ASSIGNED TASK: Wherever "vector" appears in a line of the listing, that line should be returned.

====

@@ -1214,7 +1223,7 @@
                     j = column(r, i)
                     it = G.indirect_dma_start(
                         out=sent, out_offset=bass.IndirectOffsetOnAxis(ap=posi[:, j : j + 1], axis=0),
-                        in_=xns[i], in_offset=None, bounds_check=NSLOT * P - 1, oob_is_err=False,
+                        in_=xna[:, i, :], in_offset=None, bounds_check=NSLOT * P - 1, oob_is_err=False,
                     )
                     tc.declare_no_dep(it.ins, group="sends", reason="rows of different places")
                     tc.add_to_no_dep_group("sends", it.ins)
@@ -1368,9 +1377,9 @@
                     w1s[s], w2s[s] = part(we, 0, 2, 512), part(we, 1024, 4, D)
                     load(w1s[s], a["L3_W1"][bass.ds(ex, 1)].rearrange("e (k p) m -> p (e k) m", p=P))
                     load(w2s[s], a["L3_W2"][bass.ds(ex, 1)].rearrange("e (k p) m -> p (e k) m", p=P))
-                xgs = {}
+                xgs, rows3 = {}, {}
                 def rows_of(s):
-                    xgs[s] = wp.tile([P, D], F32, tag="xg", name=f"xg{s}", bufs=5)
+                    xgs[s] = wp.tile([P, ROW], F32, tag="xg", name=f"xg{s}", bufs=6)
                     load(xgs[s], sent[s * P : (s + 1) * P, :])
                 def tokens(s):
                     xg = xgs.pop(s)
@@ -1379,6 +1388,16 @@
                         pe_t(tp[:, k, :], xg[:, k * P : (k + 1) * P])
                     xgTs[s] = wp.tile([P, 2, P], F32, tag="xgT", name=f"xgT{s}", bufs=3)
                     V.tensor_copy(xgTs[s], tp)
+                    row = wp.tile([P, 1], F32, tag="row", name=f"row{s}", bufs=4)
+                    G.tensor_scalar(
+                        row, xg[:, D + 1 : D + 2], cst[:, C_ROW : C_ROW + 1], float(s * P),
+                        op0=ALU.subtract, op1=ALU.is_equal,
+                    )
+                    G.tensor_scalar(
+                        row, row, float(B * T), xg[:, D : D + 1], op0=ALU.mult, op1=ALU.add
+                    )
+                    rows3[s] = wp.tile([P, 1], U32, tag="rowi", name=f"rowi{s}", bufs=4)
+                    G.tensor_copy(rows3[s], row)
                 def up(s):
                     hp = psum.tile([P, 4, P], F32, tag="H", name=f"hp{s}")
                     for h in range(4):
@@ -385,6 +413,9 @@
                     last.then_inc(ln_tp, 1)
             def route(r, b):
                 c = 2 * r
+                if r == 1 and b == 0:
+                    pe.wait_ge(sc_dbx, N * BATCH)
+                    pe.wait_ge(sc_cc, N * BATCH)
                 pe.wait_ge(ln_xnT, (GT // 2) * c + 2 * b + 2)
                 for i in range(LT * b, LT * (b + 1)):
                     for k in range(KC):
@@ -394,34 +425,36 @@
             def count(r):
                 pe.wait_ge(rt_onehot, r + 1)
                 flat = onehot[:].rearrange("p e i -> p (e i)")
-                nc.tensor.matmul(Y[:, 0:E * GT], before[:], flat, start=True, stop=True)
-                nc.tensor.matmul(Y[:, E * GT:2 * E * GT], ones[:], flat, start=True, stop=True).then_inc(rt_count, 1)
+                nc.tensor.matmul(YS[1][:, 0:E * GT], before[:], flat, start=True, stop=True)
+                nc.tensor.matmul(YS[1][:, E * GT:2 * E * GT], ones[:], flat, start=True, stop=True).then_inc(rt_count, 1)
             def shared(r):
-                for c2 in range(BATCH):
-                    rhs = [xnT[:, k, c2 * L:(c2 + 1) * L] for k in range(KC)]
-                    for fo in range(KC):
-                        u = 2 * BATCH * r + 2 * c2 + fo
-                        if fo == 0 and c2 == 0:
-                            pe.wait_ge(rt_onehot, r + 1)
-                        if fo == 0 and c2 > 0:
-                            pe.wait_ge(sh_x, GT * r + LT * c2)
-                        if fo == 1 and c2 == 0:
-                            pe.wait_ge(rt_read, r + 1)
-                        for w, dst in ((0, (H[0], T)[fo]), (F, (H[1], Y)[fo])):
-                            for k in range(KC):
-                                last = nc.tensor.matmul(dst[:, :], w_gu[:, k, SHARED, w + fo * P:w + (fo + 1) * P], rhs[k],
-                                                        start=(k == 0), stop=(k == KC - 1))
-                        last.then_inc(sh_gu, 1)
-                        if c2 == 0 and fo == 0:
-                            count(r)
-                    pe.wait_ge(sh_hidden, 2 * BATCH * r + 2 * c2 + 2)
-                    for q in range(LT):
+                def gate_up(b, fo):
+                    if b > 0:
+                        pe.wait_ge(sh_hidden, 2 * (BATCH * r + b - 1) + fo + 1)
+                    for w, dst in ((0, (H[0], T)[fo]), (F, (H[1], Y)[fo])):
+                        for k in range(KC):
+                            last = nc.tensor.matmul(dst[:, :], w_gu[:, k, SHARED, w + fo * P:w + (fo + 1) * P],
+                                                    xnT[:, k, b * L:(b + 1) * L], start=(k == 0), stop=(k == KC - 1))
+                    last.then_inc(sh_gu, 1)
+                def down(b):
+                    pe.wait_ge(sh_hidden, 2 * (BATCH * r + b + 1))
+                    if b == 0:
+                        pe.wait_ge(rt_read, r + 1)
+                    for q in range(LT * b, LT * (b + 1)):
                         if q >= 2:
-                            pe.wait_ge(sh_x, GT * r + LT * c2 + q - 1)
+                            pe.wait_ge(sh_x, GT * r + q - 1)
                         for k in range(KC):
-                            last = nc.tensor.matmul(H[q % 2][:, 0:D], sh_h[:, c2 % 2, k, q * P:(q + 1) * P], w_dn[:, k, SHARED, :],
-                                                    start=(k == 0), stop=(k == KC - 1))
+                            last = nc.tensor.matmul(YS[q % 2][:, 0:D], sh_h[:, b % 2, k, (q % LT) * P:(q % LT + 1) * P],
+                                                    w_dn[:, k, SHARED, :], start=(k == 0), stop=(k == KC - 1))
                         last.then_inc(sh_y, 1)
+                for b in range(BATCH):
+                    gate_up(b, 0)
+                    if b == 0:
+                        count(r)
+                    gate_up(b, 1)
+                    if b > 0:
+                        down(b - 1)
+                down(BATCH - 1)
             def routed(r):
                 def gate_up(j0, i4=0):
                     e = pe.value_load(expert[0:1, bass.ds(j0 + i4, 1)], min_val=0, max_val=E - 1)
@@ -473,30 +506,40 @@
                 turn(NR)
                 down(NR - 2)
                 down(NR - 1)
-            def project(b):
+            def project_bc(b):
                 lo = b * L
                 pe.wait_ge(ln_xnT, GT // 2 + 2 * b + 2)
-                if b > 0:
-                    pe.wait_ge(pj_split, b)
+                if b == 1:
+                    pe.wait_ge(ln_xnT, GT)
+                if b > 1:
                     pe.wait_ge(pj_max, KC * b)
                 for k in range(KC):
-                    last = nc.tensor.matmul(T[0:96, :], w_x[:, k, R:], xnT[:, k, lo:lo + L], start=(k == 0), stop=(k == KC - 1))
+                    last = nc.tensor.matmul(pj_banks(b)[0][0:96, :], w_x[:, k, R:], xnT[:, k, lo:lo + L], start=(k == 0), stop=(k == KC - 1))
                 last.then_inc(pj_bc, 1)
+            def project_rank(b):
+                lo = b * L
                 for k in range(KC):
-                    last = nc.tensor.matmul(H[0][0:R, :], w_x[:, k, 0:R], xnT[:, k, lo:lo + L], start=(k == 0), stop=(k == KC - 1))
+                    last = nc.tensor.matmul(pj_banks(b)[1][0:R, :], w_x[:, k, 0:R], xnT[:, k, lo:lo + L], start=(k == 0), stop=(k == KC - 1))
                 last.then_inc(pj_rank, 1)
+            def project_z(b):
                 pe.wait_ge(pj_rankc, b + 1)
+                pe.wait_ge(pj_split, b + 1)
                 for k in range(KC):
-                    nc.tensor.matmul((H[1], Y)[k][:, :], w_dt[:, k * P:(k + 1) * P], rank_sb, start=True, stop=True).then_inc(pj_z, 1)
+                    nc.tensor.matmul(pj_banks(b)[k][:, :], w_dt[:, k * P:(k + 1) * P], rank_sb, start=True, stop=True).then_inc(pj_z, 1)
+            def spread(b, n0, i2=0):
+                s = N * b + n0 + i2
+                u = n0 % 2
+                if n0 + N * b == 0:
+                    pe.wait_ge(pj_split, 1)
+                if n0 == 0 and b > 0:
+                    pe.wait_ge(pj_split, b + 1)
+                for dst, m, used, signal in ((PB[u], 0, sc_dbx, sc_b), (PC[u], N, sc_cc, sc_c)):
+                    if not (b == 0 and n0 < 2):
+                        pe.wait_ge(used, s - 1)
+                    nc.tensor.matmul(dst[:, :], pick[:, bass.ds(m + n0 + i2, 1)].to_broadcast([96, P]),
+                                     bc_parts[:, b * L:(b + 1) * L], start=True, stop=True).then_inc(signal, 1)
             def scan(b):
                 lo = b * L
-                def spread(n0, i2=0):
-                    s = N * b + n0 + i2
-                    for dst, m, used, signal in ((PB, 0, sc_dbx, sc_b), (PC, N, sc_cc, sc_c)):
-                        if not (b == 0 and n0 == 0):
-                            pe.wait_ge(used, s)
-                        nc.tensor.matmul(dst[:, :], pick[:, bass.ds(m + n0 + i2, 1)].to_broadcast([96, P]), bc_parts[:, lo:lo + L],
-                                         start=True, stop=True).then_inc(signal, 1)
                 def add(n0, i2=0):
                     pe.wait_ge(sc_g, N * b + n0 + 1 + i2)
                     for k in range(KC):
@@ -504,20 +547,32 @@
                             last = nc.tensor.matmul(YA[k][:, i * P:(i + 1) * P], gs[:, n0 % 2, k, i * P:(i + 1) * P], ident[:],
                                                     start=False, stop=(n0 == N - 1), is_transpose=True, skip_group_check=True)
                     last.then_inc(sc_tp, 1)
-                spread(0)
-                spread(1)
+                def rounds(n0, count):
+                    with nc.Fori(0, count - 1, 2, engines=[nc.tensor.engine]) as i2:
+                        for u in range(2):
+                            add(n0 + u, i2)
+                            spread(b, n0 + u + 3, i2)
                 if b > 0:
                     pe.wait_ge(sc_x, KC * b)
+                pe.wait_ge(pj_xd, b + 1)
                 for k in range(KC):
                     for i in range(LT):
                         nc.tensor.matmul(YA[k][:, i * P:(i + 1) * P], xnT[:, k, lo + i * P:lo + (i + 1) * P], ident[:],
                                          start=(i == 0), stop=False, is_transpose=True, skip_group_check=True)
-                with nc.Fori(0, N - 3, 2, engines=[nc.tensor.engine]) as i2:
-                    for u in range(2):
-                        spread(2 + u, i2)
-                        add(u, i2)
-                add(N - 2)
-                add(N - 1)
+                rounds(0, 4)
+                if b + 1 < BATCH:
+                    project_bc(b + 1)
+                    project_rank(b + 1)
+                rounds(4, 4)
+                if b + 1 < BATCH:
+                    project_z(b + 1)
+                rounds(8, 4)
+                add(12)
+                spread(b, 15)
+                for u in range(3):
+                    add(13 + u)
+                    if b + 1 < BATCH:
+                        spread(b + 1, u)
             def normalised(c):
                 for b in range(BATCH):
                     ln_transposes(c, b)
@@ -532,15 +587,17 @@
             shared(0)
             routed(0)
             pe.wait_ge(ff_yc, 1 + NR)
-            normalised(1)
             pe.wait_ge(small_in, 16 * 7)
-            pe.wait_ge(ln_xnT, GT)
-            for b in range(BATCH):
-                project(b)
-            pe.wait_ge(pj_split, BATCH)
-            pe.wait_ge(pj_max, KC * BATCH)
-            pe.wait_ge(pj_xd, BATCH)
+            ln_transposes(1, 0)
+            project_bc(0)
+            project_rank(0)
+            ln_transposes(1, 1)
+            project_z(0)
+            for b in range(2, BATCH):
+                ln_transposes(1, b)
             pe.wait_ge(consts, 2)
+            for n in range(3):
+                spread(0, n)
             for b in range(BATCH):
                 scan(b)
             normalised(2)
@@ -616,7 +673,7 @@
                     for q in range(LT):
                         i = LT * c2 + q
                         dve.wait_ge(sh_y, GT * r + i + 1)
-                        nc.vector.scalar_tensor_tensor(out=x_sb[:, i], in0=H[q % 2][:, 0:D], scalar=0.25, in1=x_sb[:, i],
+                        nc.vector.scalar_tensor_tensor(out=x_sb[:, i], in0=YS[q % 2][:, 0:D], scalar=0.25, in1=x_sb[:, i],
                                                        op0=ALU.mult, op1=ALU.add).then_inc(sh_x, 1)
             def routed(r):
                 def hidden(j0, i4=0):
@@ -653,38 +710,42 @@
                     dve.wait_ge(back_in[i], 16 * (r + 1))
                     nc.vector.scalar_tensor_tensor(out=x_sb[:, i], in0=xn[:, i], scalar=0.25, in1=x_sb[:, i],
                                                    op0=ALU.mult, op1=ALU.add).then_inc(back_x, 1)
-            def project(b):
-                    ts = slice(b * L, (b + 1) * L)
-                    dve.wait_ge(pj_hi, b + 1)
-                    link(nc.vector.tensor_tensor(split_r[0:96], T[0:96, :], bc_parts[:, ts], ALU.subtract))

====

TASK RESPONSE:
-                        nc.vector.scalar_tensor_tensor(out=x_sb[:, i], in0=H[q % 2][:, 0:D], scalar=0.25, in1=x_sb[:, i],
+                        nc.vector.scalar_tensor_tensor(out=x_sb[:, i], in0=YS[q % 2][:, 0:D], scalar=0.25, in1=x_sb[:, i],
                     nc.vector.scalar_tensor_tensor(out=x_sb[:, i], in0=xn[:, i], scalar=0.25, in1=x_sb[:, i],
-                    link(nc.vector.tensor_tensor(split_r[0:96], T[0:96, :], bc_parts[:, ts], ALU.subtract))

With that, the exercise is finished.